= Tom Smith (engineer) =

British aerospace engineer (1927–2012)

Thomas William Smith (27 March 1927 – 3 October 2012) was a British aerospace engineer, and the team leader of the proposed BAC MUSTARD (Multi-Unit Space Transport And Recovery Device) reusable spacecraft design.

==Early life==
He was born in Old Clee, Grimsby. He attended the Grimsby Wintringham Boys' Grammar School, since 2007 the Oasis Academy Wintringham. He studied Aeronautical Engineering at Queen Mary College in east London.

==Career==
After graduation in 1948 he worked for a year for the Gloster Aircraft Company.

===BAC===
He joined English Electric in 1949. Working under Sir Frederick Page, he worked on the English Electric Lightning. Later he was one of the leaders of the team that developed the BAC TSR-2, which was cancelled in April 1965. He became Chief of the Aerospace Department at BAC (Preston Division) at Warton.

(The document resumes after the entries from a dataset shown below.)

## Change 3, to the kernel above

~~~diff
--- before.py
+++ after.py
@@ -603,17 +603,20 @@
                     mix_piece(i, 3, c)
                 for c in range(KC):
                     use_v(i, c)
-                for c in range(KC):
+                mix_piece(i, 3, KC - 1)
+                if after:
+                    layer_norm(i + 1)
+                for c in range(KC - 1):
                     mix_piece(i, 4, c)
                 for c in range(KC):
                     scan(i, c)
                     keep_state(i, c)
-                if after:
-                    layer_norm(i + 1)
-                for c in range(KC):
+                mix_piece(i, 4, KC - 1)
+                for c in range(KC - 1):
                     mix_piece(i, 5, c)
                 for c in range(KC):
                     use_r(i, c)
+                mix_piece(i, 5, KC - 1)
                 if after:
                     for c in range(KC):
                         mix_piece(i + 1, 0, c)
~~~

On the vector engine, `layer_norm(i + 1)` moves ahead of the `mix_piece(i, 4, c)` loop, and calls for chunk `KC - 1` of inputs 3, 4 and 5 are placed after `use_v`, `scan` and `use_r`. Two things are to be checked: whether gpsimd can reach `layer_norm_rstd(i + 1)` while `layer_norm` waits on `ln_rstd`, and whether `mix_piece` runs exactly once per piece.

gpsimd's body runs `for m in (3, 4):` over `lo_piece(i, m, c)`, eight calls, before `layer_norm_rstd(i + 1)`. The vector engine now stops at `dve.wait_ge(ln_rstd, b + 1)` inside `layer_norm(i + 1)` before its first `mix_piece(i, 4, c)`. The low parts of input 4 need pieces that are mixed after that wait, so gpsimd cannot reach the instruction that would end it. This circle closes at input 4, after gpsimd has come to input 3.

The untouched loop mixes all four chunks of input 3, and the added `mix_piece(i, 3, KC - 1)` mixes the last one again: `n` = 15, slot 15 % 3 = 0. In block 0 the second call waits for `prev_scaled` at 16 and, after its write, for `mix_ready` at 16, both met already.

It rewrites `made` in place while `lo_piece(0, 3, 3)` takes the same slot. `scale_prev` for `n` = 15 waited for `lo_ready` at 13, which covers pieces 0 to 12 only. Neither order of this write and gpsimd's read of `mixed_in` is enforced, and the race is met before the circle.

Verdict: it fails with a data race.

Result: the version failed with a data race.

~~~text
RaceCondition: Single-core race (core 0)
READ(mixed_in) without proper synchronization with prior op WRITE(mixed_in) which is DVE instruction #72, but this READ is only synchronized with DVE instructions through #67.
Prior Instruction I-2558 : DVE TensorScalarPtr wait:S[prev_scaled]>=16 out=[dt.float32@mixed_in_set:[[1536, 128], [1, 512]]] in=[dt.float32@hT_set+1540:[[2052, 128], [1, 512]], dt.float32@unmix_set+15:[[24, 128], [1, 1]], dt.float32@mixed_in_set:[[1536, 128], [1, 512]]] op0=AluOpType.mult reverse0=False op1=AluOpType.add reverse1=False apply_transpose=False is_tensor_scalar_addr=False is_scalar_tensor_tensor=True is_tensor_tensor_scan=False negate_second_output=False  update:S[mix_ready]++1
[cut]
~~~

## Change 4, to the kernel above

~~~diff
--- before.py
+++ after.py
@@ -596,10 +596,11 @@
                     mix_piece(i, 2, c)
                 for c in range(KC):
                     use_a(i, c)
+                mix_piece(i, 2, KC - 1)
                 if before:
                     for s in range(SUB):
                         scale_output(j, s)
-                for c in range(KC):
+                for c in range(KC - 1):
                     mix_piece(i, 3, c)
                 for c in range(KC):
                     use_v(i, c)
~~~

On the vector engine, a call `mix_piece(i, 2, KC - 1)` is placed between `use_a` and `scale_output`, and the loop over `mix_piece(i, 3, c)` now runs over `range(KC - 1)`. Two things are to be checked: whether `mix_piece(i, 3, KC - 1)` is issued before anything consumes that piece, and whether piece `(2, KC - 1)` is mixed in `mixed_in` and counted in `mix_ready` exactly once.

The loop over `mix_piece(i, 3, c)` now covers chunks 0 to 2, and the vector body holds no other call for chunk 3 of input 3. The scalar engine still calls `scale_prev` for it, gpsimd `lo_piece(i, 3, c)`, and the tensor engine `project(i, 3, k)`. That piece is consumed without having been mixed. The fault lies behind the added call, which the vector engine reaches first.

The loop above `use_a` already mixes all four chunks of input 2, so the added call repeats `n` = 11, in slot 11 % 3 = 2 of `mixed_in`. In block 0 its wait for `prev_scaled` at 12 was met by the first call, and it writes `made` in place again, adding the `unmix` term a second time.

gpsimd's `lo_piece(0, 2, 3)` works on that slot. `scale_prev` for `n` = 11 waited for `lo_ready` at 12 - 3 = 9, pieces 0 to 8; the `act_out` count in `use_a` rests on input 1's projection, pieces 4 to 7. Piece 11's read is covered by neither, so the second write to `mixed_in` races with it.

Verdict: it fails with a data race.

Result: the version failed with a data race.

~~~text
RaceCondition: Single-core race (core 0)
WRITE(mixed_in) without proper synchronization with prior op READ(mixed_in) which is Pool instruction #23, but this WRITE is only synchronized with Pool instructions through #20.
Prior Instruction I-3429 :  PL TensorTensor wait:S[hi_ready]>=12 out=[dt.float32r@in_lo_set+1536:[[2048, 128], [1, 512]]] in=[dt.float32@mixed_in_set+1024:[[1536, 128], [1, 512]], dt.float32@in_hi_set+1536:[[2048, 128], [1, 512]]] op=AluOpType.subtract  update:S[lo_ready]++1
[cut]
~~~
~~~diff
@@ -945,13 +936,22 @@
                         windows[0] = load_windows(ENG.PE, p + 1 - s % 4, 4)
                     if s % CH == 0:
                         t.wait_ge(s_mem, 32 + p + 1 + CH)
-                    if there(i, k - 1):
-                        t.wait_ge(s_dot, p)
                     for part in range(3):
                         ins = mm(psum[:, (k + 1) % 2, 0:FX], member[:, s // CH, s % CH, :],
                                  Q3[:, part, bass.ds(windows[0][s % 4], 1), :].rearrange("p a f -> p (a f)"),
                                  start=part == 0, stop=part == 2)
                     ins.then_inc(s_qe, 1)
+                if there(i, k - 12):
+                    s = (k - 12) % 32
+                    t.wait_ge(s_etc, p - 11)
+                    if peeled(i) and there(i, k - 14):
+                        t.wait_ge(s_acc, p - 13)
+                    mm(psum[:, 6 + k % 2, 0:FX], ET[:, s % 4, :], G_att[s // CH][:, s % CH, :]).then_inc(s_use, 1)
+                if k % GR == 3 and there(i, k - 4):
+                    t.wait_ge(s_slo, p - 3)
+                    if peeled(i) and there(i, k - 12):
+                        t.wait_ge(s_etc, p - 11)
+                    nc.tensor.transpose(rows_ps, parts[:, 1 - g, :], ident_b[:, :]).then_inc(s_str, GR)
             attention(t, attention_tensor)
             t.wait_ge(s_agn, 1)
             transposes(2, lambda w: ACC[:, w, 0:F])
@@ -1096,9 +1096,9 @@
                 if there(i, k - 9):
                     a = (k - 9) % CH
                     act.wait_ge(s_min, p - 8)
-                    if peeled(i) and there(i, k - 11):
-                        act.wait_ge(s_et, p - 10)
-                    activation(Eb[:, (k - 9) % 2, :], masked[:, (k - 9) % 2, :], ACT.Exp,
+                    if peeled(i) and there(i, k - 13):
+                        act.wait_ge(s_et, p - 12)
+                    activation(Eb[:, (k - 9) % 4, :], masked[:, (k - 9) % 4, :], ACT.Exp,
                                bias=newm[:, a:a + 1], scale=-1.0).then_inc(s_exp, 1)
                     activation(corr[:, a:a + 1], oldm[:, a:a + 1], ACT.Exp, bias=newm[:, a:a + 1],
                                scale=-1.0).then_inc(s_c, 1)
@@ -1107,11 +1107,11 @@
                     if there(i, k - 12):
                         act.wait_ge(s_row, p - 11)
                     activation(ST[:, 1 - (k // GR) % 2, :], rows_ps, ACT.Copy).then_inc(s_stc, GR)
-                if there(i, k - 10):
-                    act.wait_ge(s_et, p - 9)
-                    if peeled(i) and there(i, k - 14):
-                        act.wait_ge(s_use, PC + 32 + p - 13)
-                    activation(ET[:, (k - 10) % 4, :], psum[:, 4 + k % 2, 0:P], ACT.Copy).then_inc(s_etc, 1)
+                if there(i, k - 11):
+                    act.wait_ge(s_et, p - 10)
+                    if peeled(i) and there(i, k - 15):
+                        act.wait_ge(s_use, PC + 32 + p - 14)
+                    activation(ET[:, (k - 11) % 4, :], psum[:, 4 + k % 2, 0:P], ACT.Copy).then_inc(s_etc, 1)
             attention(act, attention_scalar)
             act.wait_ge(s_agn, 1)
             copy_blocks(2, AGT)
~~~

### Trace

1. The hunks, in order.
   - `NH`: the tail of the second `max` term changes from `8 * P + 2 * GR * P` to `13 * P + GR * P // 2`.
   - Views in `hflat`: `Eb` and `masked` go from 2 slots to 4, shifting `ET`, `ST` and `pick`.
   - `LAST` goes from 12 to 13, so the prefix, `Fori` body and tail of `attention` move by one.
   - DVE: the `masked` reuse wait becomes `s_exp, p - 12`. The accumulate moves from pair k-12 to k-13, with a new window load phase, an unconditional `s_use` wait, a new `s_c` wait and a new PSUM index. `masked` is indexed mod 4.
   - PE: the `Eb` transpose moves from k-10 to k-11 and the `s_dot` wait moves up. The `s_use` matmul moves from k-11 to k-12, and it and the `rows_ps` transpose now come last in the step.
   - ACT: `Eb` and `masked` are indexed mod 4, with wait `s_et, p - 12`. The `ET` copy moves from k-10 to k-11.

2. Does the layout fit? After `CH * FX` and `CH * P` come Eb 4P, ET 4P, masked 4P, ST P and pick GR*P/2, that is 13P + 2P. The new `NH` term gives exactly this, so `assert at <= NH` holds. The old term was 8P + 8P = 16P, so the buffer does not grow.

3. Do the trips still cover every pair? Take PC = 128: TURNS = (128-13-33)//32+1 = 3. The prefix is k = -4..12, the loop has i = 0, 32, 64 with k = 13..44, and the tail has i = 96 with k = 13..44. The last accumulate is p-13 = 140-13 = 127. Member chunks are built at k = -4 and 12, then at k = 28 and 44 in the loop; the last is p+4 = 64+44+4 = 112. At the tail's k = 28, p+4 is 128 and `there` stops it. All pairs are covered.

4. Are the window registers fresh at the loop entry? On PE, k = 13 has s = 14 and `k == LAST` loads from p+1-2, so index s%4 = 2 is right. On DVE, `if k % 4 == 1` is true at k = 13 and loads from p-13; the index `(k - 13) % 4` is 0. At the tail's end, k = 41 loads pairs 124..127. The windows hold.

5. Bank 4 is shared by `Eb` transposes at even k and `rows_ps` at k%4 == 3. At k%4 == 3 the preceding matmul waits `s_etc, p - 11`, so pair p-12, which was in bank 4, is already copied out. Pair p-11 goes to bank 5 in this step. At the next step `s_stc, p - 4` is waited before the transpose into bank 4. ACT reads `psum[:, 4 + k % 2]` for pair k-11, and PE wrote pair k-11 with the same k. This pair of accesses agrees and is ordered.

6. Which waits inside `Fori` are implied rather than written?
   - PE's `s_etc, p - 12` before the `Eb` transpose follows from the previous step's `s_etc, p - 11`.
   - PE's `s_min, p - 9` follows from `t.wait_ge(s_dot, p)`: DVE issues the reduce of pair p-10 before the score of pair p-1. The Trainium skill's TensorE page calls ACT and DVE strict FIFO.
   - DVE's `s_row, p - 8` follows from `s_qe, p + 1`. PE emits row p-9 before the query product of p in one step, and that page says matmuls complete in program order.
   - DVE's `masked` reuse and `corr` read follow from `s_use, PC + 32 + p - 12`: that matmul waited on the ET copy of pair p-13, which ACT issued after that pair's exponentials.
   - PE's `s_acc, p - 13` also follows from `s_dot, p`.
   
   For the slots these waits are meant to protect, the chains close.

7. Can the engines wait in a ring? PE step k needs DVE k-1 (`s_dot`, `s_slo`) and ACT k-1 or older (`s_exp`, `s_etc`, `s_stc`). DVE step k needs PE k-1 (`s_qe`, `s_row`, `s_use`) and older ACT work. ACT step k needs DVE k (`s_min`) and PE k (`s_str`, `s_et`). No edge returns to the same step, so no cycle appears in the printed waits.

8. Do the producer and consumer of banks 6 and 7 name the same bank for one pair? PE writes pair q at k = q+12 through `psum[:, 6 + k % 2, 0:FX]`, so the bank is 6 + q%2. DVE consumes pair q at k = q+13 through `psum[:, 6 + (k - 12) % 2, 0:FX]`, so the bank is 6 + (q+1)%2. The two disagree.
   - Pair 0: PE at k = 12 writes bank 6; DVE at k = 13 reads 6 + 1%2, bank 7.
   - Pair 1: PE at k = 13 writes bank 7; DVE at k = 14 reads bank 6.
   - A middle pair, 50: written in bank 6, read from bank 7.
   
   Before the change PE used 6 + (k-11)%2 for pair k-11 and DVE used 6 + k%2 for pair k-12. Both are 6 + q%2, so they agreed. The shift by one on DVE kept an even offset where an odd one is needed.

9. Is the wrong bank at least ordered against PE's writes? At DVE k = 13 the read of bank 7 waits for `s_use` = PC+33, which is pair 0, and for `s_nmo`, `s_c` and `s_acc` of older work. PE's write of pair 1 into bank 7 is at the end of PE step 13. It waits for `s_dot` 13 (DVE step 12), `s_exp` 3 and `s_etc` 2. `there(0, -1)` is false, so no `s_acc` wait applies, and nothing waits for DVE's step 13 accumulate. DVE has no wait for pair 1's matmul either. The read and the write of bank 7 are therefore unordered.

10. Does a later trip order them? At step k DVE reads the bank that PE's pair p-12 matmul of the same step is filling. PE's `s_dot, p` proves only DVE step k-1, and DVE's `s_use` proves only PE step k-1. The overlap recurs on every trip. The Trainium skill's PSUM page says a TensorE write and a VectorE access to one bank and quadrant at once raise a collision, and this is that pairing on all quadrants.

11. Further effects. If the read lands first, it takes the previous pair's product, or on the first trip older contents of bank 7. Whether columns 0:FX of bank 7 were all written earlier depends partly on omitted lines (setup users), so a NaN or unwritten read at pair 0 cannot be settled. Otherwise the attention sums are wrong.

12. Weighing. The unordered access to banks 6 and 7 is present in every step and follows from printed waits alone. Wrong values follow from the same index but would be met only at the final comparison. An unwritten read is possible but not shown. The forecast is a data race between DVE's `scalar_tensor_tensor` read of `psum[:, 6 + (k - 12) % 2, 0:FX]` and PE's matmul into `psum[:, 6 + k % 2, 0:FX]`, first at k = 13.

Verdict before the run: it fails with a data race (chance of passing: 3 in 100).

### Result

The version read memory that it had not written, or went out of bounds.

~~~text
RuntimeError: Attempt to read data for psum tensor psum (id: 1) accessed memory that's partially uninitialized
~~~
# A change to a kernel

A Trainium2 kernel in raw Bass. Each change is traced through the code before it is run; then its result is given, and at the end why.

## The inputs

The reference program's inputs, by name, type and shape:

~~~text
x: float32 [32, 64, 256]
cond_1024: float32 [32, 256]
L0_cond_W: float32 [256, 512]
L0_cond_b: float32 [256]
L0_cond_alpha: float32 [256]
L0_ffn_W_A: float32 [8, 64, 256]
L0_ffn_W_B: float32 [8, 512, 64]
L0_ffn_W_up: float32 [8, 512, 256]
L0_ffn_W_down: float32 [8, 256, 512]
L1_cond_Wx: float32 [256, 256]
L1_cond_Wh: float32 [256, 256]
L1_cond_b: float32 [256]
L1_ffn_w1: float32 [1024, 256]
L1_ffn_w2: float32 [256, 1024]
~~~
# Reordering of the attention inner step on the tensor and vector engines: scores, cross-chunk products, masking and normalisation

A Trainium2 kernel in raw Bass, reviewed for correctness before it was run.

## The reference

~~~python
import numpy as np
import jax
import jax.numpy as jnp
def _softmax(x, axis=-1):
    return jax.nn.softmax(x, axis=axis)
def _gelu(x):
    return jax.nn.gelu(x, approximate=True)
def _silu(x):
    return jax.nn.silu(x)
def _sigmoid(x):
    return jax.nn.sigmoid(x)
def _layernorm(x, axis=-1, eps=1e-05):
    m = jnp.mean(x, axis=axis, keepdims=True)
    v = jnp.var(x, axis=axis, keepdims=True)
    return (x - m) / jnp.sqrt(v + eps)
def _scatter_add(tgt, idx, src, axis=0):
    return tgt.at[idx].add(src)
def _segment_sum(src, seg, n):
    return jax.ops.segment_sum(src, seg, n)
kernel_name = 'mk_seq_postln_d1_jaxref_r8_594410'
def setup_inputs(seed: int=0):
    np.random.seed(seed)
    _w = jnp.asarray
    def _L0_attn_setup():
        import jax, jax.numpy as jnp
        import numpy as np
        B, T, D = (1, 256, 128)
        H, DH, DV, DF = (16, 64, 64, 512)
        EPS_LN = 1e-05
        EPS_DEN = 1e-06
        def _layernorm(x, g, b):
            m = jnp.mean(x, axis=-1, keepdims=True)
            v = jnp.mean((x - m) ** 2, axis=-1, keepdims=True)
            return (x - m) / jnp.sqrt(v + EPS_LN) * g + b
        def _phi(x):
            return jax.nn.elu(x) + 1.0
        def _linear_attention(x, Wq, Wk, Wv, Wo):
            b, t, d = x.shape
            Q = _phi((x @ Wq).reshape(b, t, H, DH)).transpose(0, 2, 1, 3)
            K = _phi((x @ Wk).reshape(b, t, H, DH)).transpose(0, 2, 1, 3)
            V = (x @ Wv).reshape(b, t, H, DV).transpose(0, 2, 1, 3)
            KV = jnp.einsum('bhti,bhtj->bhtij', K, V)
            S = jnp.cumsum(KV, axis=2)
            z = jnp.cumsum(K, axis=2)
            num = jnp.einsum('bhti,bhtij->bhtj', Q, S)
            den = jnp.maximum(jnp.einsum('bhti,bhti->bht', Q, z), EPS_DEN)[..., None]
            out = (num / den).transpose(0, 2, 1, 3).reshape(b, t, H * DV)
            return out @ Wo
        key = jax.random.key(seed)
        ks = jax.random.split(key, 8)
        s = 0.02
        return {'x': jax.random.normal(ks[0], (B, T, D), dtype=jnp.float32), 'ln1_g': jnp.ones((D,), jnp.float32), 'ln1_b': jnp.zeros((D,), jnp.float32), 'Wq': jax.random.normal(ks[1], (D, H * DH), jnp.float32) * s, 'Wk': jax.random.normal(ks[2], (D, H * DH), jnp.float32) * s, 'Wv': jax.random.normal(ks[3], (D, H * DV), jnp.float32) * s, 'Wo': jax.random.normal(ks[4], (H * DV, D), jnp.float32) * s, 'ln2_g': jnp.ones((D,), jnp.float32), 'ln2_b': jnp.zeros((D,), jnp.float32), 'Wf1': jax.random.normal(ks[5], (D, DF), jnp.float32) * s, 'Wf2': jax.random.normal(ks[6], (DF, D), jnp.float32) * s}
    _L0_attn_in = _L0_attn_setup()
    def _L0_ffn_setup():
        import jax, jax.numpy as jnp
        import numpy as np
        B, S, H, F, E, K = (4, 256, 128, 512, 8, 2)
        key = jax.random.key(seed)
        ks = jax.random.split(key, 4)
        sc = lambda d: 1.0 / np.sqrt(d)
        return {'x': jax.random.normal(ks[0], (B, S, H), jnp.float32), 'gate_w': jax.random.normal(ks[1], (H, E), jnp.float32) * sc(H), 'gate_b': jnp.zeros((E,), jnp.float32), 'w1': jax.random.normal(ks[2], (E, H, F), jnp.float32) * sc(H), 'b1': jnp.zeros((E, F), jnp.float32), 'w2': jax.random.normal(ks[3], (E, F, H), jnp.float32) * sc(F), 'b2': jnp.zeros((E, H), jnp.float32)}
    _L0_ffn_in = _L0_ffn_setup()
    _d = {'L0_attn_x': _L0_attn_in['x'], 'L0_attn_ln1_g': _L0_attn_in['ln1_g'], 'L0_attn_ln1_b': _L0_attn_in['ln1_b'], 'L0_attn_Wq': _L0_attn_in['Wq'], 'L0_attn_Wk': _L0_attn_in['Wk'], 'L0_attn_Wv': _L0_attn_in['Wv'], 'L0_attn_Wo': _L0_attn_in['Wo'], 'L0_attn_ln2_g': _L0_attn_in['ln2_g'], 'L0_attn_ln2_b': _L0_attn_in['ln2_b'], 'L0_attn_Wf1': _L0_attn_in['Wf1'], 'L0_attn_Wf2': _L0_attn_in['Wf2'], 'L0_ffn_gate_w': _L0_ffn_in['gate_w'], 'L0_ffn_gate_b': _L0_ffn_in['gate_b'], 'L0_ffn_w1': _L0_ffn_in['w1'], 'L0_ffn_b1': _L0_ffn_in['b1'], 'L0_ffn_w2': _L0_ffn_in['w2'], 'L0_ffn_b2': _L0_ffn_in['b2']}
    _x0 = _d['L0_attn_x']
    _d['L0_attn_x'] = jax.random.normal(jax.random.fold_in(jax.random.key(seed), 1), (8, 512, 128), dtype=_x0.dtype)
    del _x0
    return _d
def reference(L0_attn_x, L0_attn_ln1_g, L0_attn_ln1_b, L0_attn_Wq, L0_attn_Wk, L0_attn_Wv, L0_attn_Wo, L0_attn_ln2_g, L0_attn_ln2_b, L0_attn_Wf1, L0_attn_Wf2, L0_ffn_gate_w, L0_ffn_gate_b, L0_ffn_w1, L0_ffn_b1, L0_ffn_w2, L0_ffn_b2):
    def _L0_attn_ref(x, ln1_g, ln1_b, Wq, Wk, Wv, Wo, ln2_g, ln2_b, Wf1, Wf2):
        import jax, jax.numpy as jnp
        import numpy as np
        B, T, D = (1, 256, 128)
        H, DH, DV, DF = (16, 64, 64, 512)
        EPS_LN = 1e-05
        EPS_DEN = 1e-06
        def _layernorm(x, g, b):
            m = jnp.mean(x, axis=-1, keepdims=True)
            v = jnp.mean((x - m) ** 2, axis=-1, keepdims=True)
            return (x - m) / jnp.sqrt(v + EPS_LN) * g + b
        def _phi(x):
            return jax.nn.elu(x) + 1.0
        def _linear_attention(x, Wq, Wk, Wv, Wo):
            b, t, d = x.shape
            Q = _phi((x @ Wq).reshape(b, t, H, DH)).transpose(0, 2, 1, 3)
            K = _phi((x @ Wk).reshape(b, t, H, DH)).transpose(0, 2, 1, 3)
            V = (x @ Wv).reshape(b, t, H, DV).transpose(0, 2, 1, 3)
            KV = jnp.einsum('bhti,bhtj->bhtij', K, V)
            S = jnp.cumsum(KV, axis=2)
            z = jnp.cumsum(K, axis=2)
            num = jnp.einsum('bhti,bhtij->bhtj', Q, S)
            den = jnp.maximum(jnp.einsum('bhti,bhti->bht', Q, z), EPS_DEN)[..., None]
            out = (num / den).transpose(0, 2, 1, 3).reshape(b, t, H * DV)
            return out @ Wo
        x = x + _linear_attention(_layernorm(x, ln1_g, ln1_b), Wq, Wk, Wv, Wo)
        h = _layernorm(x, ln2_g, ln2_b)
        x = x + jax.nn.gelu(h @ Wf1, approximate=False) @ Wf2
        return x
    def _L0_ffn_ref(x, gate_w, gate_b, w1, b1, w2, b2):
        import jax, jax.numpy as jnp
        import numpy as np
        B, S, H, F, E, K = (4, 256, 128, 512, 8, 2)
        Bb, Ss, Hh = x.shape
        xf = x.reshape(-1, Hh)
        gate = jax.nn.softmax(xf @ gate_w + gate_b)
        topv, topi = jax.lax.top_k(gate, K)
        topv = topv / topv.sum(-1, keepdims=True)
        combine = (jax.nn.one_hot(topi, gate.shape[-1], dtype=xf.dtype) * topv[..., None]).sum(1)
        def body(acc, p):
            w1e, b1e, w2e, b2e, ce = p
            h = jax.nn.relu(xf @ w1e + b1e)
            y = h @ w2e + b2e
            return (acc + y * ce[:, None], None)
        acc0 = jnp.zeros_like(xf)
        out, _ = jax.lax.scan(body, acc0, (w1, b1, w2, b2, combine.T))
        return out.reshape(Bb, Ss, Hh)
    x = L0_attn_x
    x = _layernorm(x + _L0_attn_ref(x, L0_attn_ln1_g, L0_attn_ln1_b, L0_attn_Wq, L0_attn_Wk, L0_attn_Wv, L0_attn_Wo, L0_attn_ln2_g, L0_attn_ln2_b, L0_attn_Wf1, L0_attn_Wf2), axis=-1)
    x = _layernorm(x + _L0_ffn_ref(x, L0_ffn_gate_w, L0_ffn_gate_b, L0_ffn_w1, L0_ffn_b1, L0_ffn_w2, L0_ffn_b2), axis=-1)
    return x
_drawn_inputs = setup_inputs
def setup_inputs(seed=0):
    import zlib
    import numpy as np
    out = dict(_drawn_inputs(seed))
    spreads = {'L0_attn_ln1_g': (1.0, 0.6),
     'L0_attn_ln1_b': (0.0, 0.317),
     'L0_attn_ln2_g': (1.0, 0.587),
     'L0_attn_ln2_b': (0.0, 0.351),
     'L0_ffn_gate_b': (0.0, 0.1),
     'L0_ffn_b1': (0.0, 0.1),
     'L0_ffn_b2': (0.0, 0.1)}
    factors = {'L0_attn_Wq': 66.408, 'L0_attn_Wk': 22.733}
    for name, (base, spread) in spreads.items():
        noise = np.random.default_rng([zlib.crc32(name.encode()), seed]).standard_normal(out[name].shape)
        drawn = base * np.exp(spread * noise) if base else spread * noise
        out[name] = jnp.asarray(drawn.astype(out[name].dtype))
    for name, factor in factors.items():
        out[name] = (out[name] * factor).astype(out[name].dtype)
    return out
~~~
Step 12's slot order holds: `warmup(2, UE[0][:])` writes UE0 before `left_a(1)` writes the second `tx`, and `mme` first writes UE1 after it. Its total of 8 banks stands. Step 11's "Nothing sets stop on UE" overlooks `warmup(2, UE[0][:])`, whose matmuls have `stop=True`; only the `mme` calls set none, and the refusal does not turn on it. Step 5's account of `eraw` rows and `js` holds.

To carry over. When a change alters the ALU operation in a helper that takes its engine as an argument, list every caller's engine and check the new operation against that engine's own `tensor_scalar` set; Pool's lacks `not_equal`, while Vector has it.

The MUSTARD hypersonic design had begun life as the English Electric MUSTARD at Warton in Lancashire. It would be powered by LOx (liquid oxygen) and LH2 (liquid hydrogen).

After MUSTARD he worked on the SEPECAT Jaguar and Panavia Tornado, both largely BAC designs.

==Personal life==
He retired in 1990 and moved to Tetford in East Lindsey. He played table tennis competitively until the age of 50. He married Winifred McCormick in 1948 in Grimsby. They had a daughter and four sons. His wife died in 2000, and he married again in 2000, moving to East Keal. His second wife had died in 2009.